Votre contrat d'assurance habitation précise les critères exacts qui permettent l'indemnisation. Attention, certains dommages liés à l'eau sont exclus de cette garantie. Par exemple, les problèmes résultant de la condensation, de l'humidité ambiante ou des dégâts causés par un autre liquide que l'eau (comme du fioul) ne sont généralement pas considérés comme un dégât des eaux. De même, une inondation due à une catastrophe naturelle relève d'une garantie spécifique, activée uniquement par un arrêté interministériel.
Responsabilités : locataire, propriétaire ou copropriété ?
Déterminer l'origine du sinistre est la clé pour établir la responsabilité. C'est cette origine qui dictera quelle assurance interviendra pour l'indemnisation des dommages. La réparation de la cause du sinistre (le tuyau percé, le joint usé) n'est généralement pas prise en charge par l'assurance dégât des eaux elle-même.
La responsabilité du locataire
Le locataire a pour obligation légale d'entretenir le logement qu'il occupe. Sa responsabilité est donc engagée si le dégât des eaux découle d'un manquement à cette obligation d'entretien courant ou d'une négligence.
Voici les cas les plus courants :
- Défaut d'entretien courant : un joint de robinet ou de douche non remplacé, un siphon de lavabo bouché par manque de nettoyage, un entretien de la chaudière ou du chauffe-eau non effectué.
- Mauvais usage ou négligence : un robinet mal fermé qui provoque un débordement, l'oubli d'éteindre un appareil électroménager, l'obstruction des canalisations par des déchets jetés dans les toilettes.
- Travaux personnels : une fuite causée par l'installation d'une machine à laver ou la pose d'une nouvelle étagère qui perce une canalisation.
Dans toutes ces situations, c'est l'assurance habitation du locataire qui sera sollicitée.

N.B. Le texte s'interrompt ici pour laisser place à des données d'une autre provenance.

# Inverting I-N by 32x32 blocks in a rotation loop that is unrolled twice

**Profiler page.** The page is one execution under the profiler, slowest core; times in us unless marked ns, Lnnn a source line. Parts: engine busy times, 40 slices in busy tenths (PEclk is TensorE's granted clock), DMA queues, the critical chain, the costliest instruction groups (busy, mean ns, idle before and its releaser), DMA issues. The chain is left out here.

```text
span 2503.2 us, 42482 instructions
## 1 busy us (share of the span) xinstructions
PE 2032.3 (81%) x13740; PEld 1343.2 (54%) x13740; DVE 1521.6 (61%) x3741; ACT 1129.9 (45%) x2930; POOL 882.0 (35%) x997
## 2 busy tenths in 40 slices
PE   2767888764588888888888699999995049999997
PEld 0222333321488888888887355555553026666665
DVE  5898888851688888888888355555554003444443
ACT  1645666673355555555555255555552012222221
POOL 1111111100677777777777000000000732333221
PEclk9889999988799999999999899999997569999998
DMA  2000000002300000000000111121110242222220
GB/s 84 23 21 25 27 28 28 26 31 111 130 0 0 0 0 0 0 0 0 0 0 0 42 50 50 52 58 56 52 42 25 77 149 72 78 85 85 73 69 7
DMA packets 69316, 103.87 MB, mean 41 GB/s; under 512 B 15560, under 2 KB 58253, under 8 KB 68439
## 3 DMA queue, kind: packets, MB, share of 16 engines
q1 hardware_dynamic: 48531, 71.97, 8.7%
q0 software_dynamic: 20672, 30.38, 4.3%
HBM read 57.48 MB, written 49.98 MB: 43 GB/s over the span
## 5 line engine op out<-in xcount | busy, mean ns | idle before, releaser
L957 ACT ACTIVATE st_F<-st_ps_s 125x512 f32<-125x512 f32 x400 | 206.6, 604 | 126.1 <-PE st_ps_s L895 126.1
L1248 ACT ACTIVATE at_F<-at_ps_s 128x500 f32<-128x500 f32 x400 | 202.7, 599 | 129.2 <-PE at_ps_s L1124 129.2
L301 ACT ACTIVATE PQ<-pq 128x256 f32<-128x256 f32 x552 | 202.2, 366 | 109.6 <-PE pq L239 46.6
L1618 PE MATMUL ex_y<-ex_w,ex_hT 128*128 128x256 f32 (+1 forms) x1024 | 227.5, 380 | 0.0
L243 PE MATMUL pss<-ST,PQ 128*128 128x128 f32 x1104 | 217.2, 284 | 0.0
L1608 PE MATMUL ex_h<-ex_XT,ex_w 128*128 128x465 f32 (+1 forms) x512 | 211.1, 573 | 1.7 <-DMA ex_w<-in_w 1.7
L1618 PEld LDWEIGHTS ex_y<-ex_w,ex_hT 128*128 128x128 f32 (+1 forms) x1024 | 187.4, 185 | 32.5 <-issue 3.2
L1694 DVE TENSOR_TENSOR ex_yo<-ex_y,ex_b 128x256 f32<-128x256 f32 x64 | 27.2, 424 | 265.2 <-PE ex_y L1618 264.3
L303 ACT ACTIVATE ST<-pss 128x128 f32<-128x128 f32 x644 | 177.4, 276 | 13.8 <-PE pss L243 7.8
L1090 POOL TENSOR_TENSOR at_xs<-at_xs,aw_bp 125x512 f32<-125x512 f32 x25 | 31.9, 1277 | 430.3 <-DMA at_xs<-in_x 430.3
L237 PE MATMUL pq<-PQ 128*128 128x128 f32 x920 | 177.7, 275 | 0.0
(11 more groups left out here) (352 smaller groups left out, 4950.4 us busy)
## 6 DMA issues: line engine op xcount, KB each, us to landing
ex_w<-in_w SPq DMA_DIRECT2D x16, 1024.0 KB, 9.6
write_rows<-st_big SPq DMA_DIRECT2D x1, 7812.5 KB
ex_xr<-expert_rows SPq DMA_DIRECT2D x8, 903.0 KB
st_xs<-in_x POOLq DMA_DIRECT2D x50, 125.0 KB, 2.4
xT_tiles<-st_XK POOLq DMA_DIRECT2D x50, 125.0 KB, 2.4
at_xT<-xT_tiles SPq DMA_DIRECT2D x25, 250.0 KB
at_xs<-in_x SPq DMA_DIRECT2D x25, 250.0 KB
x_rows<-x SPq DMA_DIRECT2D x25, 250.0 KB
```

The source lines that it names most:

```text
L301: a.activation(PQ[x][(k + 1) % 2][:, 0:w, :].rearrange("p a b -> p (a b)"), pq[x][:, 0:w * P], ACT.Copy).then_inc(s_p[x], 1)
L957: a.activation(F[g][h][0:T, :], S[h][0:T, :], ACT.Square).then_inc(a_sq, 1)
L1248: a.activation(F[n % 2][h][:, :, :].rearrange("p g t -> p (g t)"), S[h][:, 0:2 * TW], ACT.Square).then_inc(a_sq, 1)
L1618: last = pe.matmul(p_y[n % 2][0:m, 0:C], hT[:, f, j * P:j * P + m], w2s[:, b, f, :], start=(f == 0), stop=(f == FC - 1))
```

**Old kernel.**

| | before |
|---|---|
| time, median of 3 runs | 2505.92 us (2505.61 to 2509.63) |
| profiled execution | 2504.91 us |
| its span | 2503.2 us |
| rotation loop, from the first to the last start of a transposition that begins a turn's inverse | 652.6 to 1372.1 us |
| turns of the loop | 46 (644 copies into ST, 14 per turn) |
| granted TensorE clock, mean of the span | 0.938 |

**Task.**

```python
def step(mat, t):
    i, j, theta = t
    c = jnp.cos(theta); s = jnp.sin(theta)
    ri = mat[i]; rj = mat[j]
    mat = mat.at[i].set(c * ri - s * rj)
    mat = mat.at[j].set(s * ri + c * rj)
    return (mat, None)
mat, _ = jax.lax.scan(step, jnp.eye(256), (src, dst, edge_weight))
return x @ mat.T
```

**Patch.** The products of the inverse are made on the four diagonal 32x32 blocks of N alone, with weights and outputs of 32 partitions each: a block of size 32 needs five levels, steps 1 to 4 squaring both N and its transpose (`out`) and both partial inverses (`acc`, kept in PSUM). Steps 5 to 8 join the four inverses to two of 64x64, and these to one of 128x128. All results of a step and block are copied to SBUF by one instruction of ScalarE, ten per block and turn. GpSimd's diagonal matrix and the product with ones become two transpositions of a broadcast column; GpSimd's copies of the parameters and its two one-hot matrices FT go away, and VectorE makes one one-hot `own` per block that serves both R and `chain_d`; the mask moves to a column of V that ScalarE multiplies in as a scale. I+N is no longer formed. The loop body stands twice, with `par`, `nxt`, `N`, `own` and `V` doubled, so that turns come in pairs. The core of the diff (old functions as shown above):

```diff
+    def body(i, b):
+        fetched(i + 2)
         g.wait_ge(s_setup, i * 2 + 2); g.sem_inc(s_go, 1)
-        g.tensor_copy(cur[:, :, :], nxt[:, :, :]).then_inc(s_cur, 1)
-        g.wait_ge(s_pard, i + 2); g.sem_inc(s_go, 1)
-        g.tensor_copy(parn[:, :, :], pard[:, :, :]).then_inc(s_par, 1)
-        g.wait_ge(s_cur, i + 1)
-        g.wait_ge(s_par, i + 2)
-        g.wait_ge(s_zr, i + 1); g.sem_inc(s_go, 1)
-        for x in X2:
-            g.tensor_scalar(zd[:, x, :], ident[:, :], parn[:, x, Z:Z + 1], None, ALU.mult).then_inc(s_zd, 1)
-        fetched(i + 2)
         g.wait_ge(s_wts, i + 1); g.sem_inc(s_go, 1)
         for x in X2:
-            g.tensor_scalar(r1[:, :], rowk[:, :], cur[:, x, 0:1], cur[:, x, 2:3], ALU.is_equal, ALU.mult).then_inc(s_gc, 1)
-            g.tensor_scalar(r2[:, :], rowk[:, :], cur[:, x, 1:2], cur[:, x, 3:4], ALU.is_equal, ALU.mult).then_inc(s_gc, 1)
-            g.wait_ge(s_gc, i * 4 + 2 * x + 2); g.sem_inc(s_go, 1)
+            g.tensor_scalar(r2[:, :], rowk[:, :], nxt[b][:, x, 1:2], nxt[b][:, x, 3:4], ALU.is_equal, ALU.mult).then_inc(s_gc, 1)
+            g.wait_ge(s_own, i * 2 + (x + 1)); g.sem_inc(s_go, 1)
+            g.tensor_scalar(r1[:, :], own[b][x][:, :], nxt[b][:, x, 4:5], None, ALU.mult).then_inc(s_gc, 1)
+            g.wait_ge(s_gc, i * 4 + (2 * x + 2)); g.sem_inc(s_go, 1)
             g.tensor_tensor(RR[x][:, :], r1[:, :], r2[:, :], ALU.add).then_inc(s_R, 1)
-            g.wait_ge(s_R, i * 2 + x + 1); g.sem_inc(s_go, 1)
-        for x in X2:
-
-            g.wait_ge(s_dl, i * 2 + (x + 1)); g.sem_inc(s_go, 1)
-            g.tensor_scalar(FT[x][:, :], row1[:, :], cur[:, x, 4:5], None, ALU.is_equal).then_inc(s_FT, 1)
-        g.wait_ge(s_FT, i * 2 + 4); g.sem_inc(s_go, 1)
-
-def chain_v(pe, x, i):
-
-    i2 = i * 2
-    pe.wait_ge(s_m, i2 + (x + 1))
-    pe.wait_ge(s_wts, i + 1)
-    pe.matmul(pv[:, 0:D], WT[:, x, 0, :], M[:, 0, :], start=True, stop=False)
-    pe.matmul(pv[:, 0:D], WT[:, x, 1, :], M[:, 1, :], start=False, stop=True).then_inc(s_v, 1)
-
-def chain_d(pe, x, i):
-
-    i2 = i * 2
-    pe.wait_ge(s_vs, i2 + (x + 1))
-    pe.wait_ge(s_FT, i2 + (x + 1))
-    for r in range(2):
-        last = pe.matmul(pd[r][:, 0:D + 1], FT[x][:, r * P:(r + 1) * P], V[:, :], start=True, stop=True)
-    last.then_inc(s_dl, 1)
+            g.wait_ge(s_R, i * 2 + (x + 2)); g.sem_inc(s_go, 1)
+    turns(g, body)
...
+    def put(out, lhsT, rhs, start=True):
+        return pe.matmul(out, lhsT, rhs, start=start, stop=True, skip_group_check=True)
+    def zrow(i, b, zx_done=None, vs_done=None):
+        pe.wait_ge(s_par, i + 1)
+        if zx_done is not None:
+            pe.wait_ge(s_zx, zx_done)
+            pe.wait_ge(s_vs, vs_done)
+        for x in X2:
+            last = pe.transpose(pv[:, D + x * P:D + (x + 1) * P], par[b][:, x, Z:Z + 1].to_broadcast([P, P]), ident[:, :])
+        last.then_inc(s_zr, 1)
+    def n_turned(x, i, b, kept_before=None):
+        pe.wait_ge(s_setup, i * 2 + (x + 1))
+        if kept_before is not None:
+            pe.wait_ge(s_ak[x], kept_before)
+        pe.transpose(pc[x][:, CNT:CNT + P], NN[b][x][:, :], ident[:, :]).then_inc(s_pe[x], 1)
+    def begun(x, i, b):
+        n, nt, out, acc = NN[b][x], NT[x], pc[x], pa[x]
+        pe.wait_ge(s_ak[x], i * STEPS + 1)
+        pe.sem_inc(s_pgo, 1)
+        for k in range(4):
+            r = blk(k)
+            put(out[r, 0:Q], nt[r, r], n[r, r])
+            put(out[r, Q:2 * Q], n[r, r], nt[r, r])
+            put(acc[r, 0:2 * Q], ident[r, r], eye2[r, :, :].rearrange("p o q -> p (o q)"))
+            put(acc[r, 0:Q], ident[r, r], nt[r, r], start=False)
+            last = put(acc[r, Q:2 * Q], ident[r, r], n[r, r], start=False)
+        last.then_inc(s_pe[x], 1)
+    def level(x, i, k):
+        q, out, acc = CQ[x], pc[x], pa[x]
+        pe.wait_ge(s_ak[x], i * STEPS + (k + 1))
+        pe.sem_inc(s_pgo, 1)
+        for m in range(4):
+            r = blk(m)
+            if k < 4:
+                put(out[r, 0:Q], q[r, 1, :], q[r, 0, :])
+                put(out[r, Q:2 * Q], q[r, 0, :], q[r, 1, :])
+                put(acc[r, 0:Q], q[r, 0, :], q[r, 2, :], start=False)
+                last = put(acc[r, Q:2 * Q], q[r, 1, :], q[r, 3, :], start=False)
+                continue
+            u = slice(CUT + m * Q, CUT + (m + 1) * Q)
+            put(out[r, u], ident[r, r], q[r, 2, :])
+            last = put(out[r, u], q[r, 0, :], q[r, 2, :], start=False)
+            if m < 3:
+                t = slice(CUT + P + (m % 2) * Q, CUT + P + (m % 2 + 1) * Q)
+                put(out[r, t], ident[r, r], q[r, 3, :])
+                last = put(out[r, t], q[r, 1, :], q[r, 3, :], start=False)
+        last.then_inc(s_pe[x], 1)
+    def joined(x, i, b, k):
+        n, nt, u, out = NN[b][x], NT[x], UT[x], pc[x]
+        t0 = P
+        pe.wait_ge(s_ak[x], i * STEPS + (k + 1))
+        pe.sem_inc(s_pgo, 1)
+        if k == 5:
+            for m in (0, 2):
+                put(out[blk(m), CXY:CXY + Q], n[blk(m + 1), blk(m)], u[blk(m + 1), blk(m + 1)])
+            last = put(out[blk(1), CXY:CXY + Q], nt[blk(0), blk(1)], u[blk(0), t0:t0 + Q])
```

La responsabilité du propriétaire
Le propriétaire, de son côté, doit fournir un logement décent et en bon état d'usage. Il est responsable des réparations liées à la structure de l'immeuble et à la vétusté des installations.
La responsabilité du propriétaire est engagée lorsque le dégât des eaux provient de :
- Vétusté : une canalisation encastrée qui se rompt à cause de l'usure, un ballon d'eau chaude défectueux, une robinetterie ancienne qui lâche.

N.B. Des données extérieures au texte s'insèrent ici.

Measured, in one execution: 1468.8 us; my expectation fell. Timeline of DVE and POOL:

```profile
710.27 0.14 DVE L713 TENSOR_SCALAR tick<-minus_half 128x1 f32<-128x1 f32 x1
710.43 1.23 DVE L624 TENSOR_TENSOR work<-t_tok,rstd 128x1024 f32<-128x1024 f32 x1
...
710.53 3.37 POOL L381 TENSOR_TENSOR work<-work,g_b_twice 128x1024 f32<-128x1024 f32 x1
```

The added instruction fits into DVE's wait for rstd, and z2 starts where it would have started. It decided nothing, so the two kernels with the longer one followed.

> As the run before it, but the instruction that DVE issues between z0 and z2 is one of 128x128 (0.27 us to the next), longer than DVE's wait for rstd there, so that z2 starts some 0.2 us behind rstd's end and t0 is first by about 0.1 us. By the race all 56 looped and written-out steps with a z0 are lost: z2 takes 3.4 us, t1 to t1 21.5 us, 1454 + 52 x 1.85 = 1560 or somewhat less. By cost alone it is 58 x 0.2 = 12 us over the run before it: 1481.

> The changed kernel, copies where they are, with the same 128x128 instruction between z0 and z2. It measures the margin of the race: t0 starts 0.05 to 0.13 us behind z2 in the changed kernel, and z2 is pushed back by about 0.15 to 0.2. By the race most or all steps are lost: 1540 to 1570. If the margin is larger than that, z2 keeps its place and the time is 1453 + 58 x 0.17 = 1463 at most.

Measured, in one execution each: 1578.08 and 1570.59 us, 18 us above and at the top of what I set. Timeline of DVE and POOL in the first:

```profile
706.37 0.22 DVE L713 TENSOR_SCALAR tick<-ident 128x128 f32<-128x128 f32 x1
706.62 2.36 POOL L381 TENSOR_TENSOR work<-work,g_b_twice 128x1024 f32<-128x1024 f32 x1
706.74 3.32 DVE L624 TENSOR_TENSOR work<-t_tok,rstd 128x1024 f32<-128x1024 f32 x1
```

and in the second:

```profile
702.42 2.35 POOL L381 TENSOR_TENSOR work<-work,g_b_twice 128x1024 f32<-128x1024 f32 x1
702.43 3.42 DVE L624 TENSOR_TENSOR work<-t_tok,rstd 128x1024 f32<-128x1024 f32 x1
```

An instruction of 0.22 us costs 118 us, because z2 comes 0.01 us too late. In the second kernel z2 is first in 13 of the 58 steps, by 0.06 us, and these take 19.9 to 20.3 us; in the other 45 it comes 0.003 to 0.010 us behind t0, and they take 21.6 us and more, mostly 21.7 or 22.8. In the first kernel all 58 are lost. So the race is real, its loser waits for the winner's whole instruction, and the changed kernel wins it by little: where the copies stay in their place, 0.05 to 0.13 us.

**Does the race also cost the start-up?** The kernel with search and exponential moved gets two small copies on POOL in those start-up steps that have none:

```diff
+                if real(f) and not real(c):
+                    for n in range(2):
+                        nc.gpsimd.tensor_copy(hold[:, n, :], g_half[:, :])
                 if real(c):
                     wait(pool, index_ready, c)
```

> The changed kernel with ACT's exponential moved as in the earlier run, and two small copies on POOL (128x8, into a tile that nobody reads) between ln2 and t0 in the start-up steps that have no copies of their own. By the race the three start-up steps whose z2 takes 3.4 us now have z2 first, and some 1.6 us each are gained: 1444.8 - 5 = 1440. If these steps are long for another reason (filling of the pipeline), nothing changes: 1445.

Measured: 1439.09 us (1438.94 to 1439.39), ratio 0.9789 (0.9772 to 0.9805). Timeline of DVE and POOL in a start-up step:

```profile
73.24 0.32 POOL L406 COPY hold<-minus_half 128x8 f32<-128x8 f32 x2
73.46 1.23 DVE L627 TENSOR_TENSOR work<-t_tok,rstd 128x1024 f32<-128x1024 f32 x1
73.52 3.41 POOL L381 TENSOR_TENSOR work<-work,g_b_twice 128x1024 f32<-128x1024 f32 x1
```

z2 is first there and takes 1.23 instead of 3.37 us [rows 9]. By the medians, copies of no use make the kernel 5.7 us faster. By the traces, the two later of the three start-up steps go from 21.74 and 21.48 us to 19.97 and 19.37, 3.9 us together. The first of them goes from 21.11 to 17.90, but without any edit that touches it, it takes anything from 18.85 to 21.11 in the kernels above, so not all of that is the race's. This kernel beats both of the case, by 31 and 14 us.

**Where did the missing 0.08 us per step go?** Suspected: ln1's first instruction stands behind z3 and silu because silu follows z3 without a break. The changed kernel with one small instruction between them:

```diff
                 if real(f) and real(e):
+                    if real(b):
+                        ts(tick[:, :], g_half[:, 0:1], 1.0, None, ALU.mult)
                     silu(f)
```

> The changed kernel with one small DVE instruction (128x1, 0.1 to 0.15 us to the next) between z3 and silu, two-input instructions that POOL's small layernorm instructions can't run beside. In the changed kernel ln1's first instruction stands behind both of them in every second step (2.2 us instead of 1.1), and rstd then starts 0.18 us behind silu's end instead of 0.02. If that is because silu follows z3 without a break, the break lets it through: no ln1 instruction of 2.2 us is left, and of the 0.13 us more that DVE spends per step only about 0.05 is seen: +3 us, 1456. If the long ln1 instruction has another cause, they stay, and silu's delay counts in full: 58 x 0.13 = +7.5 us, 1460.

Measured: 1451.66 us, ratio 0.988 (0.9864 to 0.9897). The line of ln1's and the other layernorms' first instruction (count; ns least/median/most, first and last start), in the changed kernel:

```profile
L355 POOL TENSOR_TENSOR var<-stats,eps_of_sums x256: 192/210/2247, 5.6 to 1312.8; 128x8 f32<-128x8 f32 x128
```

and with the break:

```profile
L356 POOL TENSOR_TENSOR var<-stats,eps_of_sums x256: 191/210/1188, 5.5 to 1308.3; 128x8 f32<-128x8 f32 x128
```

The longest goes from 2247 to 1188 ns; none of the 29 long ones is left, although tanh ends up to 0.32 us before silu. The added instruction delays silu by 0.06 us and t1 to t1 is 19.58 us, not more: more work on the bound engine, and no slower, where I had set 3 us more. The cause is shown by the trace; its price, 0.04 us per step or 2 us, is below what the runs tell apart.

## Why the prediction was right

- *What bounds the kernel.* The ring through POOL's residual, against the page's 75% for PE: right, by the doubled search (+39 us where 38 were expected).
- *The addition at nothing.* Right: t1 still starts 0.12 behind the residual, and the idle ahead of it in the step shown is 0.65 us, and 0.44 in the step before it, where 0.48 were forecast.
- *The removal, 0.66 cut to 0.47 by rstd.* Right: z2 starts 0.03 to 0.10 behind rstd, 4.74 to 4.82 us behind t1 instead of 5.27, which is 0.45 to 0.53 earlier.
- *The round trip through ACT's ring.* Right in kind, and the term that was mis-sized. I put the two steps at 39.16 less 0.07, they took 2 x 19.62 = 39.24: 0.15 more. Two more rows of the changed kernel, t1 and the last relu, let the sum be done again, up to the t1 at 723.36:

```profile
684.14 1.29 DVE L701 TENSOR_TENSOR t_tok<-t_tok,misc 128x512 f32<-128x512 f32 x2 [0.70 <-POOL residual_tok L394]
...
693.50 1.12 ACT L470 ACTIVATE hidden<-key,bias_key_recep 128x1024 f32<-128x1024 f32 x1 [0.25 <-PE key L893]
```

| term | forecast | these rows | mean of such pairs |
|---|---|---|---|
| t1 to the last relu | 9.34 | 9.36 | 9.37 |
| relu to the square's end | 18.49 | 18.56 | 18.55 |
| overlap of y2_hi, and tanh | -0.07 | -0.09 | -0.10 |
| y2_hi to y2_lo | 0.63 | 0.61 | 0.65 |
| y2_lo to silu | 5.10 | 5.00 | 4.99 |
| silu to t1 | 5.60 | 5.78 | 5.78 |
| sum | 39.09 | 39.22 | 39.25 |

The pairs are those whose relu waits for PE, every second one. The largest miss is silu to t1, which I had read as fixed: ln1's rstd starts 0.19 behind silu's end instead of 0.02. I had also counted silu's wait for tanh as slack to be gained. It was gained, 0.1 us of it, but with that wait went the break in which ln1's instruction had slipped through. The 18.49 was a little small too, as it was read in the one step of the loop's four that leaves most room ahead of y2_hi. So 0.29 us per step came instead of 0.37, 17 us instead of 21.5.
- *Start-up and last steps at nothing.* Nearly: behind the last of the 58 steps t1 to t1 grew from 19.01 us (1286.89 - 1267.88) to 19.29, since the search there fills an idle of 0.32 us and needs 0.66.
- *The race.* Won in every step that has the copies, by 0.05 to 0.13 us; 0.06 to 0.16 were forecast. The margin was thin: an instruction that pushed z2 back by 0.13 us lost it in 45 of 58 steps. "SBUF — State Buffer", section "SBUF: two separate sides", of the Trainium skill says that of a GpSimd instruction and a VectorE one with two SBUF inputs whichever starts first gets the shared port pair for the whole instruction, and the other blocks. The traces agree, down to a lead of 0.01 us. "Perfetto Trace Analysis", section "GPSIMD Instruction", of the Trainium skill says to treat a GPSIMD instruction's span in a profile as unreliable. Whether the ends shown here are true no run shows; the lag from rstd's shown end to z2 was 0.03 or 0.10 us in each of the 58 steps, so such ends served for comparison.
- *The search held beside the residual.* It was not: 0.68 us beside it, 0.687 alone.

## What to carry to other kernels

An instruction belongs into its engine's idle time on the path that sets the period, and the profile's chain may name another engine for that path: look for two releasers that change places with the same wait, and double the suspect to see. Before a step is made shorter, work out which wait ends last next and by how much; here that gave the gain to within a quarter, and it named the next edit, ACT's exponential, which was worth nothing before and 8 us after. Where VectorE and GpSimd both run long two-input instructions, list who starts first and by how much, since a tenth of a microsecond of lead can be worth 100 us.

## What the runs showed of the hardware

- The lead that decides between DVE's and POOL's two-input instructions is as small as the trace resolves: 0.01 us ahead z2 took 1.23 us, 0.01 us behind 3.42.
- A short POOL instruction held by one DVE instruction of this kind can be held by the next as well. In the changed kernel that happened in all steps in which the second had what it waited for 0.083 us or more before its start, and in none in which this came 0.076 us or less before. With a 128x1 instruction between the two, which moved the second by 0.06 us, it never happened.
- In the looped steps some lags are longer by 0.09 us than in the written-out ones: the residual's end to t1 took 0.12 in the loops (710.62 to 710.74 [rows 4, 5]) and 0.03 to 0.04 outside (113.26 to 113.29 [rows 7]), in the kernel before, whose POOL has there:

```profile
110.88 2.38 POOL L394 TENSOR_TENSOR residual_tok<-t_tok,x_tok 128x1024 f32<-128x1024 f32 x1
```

- Défaut de construction ou vice caché : une mauvaise étanchéité des murs, une plomberie défaillante dès l'origine.
- Problème structurel : une infiltration d'eau par une toiture mal entretenue ou par la façade.
Dans ces cas, c'est l'assurance du propriétaire non-occupant (PNO) qui interviendra pour indemniser les dommages. Si le bailleur n'est pas assuré, il devra financer lui-même les réparations.
Le cas de la copropriété
Si le logement se situe dans un immeuble, le dégât des eaux peut aussi provenir des parties communes. On pense par exemple à une colonne d'alimentation ou d'évacuation d'eau qui fuit avant le robinet d'arrêt privatif de votre appartement. Dans cette situation, c'est la responsabilité de la copropriété qui est engagée. C'est alors l'assurance multirisque de l'immeuble, souscrite par le syndic, qui prendra en charge l'indemnisation des dommages causés à tous les logements touchés. En cas de litige, il est possible de se défendre face au syndic de copropriété.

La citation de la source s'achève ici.